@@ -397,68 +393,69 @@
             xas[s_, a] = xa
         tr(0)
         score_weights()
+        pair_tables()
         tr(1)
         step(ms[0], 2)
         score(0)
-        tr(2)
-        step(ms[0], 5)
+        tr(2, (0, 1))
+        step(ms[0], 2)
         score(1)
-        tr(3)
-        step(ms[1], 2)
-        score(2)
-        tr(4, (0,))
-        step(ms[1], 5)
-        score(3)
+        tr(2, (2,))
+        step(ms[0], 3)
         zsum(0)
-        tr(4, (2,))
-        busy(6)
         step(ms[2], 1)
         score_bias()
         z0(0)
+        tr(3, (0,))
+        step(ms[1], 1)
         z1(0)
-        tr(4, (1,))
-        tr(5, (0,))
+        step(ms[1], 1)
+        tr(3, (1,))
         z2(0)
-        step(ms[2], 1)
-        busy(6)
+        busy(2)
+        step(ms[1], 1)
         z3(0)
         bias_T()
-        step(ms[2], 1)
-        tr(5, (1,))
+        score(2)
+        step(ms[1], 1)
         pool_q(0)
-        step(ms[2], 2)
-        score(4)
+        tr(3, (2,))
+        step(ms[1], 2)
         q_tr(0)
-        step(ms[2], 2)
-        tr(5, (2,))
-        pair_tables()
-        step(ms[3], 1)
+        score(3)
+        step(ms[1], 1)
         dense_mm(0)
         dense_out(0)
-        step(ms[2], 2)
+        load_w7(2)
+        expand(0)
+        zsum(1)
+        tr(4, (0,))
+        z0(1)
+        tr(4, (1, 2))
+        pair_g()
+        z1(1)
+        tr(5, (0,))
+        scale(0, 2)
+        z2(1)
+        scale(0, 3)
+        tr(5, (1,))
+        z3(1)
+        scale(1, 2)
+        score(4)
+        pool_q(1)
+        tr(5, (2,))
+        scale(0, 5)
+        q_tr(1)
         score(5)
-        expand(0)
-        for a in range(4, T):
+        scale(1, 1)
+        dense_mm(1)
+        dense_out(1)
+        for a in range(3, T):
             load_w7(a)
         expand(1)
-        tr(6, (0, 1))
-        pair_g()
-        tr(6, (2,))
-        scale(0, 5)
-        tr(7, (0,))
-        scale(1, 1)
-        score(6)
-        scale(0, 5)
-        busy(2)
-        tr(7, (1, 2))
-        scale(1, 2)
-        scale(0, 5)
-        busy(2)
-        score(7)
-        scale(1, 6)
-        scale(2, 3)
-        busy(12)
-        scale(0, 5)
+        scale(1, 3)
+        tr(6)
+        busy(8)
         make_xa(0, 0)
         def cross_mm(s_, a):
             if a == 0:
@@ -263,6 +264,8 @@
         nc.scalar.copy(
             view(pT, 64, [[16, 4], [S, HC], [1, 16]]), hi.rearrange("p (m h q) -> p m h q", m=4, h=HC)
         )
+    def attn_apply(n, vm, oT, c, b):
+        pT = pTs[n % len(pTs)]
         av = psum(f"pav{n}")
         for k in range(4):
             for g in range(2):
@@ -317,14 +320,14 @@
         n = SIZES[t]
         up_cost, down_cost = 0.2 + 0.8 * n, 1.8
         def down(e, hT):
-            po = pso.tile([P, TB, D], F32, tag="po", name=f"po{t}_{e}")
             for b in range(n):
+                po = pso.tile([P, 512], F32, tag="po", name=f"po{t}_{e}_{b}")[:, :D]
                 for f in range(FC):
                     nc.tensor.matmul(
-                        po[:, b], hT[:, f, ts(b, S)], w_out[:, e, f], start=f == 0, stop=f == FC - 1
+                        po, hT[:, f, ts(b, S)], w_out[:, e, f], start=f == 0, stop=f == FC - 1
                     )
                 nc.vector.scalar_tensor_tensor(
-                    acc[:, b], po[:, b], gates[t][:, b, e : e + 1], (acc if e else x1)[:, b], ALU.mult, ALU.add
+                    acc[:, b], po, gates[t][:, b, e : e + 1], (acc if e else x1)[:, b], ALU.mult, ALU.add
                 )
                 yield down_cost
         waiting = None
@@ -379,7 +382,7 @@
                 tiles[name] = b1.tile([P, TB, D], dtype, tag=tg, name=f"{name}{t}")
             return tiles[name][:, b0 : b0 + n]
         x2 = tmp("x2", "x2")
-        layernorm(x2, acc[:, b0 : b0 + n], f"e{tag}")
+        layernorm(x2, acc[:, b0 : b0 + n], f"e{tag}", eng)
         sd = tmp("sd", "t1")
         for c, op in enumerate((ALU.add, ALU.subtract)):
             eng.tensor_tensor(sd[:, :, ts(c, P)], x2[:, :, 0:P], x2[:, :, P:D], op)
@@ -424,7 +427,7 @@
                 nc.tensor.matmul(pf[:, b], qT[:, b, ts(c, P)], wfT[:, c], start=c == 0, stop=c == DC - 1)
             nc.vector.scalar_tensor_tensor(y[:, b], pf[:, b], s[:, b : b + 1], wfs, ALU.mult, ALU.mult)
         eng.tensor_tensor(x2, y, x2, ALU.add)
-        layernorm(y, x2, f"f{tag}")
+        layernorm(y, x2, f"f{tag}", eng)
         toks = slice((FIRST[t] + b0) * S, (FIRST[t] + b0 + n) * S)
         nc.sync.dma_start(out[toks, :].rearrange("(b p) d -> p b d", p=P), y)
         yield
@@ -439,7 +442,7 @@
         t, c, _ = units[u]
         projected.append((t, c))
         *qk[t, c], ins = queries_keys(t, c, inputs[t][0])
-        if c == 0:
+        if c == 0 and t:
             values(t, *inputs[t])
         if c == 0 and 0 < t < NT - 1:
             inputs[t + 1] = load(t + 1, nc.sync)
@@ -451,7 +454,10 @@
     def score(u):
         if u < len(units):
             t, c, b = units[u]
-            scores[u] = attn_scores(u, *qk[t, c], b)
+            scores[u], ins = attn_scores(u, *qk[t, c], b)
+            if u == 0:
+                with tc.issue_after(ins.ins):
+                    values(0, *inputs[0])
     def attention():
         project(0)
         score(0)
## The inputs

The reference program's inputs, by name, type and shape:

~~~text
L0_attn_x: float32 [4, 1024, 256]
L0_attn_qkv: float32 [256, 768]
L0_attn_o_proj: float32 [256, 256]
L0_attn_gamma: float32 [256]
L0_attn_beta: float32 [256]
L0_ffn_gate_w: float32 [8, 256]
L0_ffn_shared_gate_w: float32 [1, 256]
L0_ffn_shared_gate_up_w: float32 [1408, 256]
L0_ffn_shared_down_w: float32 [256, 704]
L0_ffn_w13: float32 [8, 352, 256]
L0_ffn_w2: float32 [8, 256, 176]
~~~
::::::::::
| The task |
Working from the listing above, pick out every line that has "gates" and copy it.

| Result |
-                    acc[:, b], po[:, b], gates[t][:, b, e : e + 1], (acc if e else x1)[:, b], ALU.mult, ALU.add
+                    acc[:, b], po, gates[t][:, b, e : e + 1], (acc if e else x1)[:, b], ALU.mult, ALU.add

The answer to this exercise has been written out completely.